帝、セネガルのサンゴール大統領は有名である。
なお、元仏領のセネガル、コートジボワール、コンゴ等は、ブラザビル・グループと呼ばれる第3のグループを、上記の 2 グループに先駆けて形成したが、アフリカの統合に向けたタイムラインを巡る動きは、2つの立場に収斂されていった。
ハイレセラシエ皇帝は、これら2つのグループをアディスアベバに招待し、仲介を行った。そして、この地に OAU が誕生することになる。最初の OAU 総会の開会演説で、皇帝は、「この統一の会合が1000年続くことを願う」と述べた。
時代は東西冷戦期。まだまだ多くの困難を抱えながら、アフリカは、独立への戦いと、その後の国造りで奮闘していた。やがてベルリンの壁が崩壊し、21世紀を迎え、アフリカは、新たな統合に向けて、大きく舵を取り始めた。そして、アフリカの問題はアフリカ自身で解決することを宣言し、OAU を発展改組する形で「アフリカ連合(African Union:AU)」が設立された。

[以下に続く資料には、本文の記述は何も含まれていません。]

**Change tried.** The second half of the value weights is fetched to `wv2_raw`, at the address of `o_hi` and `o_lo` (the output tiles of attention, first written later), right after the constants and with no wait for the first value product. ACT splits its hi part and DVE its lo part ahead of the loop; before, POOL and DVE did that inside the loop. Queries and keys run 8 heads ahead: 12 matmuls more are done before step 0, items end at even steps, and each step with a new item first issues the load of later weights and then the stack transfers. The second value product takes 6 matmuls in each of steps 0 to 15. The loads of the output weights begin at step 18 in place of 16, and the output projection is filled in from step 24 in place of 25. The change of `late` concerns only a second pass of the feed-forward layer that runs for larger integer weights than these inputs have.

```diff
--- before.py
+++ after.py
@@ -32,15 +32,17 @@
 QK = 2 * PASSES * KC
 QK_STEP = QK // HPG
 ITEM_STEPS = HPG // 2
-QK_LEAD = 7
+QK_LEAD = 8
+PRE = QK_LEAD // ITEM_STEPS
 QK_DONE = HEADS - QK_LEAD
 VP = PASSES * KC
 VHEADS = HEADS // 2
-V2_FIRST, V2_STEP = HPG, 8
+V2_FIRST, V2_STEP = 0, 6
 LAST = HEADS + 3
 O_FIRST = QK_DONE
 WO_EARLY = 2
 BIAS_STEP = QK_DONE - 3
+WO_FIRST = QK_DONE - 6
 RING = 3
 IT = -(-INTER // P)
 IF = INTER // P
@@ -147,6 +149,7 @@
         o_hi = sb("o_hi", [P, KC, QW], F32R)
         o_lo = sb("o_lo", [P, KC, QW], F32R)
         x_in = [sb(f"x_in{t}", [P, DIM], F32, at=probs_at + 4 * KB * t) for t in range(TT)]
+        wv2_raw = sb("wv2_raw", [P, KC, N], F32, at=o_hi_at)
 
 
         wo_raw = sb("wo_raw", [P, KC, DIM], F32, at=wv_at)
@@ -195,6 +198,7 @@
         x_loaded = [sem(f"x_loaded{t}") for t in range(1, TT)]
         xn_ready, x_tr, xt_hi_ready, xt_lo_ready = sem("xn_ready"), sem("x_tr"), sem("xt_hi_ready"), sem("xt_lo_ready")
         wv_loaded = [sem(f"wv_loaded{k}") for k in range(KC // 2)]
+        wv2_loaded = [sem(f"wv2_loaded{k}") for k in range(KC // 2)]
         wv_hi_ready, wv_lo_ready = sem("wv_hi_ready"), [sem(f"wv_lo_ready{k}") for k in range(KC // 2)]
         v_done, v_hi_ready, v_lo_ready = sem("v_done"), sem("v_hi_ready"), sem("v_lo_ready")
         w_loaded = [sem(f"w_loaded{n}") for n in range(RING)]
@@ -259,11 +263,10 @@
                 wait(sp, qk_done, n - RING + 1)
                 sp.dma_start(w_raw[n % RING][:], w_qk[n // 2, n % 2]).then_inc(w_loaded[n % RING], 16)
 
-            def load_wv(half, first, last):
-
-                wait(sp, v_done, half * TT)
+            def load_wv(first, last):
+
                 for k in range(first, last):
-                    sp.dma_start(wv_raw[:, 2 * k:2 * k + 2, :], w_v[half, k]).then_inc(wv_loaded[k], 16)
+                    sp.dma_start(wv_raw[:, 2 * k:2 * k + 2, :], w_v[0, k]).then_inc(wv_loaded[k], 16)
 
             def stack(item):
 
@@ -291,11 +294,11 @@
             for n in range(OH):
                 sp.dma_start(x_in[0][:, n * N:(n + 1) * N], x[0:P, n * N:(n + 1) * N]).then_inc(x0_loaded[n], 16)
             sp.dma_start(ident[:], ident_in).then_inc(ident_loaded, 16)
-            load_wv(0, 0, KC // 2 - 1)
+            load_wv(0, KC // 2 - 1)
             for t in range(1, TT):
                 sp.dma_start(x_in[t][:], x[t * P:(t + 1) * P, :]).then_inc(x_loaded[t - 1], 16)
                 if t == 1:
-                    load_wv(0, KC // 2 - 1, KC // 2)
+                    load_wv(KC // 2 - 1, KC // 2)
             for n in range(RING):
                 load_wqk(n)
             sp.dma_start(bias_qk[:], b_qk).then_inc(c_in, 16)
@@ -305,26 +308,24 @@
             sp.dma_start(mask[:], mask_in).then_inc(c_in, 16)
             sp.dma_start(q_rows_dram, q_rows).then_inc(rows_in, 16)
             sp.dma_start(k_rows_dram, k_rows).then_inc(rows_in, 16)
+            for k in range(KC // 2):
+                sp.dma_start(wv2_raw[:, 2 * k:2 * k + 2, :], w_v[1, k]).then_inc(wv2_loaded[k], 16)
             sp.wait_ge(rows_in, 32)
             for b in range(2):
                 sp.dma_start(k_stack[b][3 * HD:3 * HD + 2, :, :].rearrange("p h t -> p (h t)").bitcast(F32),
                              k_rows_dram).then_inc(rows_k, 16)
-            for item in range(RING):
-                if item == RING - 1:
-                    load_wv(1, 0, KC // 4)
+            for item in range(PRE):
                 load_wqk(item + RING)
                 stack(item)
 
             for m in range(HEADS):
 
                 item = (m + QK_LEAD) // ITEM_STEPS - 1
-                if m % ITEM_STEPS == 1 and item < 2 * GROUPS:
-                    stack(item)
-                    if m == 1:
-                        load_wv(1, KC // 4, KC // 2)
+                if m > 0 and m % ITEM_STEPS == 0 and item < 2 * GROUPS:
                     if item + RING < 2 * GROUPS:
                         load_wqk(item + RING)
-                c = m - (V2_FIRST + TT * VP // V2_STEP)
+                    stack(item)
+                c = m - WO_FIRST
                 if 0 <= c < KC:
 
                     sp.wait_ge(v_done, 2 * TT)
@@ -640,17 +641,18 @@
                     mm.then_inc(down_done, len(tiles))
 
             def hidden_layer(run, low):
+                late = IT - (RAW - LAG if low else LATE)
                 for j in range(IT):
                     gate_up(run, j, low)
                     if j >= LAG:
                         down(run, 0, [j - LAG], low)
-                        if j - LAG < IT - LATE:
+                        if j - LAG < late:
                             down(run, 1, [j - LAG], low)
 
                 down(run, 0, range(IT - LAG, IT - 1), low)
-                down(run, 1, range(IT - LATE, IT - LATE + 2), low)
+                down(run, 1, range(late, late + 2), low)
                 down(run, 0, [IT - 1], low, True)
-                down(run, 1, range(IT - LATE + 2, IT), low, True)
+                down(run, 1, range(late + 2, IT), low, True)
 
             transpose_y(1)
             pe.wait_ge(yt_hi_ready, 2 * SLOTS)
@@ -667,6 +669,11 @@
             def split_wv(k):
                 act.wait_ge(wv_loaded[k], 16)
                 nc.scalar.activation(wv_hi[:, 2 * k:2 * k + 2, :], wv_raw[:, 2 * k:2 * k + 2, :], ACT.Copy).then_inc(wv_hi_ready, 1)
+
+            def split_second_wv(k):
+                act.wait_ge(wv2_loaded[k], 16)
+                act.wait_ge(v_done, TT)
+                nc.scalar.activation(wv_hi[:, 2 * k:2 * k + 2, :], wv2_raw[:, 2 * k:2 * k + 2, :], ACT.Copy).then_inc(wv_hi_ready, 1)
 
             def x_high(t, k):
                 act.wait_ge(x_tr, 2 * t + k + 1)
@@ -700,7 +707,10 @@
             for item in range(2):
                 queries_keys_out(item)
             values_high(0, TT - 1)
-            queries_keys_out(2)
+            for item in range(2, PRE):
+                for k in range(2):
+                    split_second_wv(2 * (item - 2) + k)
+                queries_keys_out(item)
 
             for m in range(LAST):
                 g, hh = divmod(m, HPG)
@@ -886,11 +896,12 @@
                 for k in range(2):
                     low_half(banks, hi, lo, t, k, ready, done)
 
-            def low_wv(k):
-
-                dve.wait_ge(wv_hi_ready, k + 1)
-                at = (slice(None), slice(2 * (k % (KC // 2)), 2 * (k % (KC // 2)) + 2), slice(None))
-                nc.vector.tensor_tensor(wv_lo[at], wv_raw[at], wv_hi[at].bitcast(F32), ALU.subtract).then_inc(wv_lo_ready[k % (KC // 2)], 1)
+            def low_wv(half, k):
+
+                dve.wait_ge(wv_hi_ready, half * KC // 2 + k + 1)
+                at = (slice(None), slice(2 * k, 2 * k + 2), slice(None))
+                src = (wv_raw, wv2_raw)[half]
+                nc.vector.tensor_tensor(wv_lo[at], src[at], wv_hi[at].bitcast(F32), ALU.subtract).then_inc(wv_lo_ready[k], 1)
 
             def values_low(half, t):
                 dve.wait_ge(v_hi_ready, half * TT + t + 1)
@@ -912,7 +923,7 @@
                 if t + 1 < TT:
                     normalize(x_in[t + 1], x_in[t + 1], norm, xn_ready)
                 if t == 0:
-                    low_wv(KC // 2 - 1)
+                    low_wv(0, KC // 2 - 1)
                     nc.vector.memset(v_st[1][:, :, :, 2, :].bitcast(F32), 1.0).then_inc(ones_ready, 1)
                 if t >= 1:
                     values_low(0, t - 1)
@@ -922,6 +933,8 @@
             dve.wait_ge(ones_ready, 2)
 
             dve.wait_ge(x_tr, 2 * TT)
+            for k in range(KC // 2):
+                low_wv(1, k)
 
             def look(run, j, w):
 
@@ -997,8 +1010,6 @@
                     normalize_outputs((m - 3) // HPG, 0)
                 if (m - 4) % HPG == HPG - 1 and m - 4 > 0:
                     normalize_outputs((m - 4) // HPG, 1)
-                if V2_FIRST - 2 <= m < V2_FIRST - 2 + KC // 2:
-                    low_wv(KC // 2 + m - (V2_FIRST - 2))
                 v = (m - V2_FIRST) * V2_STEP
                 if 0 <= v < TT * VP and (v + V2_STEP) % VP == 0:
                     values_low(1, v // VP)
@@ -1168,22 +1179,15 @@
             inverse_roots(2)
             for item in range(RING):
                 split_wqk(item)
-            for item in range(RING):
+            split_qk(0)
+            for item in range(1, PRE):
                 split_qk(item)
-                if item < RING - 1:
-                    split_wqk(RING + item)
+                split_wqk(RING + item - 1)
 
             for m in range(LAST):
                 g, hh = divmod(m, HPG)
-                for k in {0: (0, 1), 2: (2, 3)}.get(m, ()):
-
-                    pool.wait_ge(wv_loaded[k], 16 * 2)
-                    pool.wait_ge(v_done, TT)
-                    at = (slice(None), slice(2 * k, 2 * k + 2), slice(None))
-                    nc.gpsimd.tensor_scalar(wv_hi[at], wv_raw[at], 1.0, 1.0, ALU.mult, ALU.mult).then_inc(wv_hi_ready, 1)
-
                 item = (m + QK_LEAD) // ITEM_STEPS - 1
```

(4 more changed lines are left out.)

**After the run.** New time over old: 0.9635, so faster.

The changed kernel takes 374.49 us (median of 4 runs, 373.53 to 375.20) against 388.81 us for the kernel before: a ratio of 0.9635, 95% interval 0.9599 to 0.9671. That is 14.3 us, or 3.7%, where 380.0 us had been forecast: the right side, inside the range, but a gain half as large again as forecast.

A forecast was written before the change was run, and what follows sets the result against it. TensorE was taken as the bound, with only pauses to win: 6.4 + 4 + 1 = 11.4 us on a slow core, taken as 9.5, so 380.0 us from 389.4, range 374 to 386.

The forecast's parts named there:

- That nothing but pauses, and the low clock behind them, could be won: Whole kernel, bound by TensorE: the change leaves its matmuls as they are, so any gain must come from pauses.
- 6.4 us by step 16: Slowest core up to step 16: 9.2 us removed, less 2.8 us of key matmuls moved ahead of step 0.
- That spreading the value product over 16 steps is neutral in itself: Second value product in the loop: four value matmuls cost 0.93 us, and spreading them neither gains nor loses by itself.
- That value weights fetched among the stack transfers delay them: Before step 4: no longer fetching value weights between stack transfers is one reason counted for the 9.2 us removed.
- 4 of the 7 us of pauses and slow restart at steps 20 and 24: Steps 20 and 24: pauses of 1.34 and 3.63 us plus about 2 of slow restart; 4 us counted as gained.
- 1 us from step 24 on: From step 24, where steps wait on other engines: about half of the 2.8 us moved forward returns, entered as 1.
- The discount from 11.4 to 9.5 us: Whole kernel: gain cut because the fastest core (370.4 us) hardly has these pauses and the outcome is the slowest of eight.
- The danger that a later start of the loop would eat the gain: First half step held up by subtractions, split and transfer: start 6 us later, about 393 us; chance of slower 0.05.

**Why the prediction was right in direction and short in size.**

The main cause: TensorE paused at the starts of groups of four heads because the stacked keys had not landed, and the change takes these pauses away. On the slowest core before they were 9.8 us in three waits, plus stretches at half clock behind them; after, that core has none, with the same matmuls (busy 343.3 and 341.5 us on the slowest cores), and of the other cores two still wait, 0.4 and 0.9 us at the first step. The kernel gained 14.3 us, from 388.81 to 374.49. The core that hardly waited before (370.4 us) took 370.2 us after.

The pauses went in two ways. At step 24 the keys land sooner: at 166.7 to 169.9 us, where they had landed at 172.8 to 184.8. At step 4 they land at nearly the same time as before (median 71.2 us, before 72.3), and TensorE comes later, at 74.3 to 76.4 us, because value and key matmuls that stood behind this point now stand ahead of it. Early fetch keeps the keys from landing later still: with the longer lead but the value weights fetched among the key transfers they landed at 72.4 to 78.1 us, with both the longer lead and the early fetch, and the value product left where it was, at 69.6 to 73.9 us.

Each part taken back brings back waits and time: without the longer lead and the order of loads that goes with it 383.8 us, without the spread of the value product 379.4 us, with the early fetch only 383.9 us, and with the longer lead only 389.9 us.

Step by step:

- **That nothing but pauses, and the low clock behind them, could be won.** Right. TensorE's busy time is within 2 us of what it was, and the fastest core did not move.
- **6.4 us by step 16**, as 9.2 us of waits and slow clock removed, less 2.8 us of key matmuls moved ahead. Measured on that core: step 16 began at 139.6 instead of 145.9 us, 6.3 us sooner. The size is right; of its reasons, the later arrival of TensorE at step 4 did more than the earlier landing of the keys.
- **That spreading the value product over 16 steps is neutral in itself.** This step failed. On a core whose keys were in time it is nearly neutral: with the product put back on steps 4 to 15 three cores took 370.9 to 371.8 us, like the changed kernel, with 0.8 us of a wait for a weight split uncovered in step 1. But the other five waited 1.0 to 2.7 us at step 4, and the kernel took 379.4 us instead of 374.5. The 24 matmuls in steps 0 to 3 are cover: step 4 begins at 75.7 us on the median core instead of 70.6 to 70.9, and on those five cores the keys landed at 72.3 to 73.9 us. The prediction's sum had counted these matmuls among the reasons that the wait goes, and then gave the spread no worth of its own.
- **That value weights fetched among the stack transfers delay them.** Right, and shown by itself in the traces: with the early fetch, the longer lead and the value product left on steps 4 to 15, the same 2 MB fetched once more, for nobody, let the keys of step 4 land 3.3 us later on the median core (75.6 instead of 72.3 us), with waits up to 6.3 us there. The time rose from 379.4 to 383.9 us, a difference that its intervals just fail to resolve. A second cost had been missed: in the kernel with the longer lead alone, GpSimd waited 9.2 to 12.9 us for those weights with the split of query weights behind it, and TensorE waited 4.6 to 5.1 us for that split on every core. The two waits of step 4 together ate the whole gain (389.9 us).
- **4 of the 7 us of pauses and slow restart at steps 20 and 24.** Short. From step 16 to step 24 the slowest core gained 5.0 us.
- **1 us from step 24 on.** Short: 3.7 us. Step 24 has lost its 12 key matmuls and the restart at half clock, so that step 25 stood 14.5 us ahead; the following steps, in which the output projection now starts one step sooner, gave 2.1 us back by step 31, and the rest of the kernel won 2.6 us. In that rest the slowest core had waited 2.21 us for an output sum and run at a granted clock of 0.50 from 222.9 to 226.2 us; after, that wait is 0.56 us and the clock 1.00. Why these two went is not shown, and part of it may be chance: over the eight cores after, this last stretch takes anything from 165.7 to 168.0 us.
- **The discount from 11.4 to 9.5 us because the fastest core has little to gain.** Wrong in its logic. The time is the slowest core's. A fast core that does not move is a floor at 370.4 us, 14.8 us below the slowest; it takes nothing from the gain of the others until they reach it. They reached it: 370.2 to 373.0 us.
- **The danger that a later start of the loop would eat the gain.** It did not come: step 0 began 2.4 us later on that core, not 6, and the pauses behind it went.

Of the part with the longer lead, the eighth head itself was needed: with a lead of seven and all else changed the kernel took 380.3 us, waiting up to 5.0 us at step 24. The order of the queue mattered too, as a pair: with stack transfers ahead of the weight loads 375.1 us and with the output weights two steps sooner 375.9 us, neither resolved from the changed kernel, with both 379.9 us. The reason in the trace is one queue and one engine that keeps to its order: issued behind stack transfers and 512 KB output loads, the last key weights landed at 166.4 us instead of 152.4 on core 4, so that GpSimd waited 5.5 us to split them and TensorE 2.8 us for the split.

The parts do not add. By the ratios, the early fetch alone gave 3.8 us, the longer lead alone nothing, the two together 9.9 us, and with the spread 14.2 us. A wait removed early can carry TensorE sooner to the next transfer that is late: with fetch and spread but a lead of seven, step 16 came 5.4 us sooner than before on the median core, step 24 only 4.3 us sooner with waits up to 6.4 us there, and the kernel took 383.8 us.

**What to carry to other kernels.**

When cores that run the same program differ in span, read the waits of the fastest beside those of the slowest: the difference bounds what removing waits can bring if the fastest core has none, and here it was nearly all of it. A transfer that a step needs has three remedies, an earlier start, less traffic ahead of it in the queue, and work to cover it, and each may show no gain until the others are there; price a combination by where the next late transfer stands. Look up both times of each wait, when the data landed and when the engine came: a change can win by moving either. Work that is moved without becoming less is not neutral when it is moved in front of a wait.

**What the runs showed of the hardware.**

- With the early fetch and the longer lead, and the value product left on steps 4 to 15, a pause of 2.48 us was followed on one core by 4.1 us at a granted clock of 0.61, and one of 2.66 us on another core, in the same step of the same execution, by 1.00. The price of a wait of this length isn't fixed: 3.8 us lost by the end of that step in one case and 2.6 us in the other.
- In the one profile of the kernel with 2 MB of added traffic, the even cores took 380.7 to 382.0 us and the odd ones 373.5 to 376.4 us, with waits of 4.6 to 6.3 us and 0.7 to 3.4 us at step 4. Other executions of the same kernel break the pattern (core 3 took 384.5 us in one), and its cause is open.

●アジェンダ2063と年間テーマ(次なる半世紀を見据えて)
OAU が誕生してから半世紀が経った2013年。AU は、今後50年で実現すべきアフリカ統合のための大計画「アジェンダ2063」を策定した。OAU 発足から100年後の2063年を見据えた長期計画書は、「7つの願望(Aspirations)」と
「15の旗艦プロジェクト」で構成される。
また、毎年1つのテーマを定め、その1年間、特に集中してテーマの課題に取り組むこととなった。2020年は「紛争停止」、21年は「芸術、文化、遺産」、そして22年は「栄養」が予定されている。
アジェンダ2063や年間テーマの内容については、別の機会に紹介させて頂く。

●AU 改革
AU は、設立後、様々な課題に対応し、アフリカの統合を進めてきた。その間、数多くの会議が開催され、多数の決議文書、政策ペーパー等が採択されてきた。しかしながら、スタッフの不足、能力向上の必要性、予算の自立性の欠如、加盟国の国内情勢等による困難もあり、AU の効果的な運営や政策の実施が十分にできていない。AU の機構改革が叫ばれ、試行錯誤が行われてきた。2021年2月の AU 総会(首脳級の最高意思決定機関)において、新たな AU 委員会(事務局)の機構改革が行われた。また、アフリカ大陸内貿易を促進するために、同年1月から大陸規模の自由貿易圏の運用が開始された。まだまだ困難は伴うが、AU は前を向いてアフリカの統合、そして繁栄を目指している。AU は、単に OAU から「O」を落としただけではない。

初代 AU 委員会の委員長を務めたコナレ元マリ大統領の言葉がアフリカの総意を表している。
「アフリカは、統合することで真価を発揮する。統合すれば、米国、欧州、アジアにも匹敵する力を持つ。誰からも打ち破られることはない。そのため、アフリカの分裂は絶対に避けなければならない。」
次回から、AU と聞いて、真っ先に、「アディスアベバにあるアフリカ連合」だと思って頂けたら大変嬉しい。

(AU代森本)

(本エッセイは、AU代表部員個人の見解を記したものであり、必ずしも当代表部または日本政府の立場を反映したものではありません。)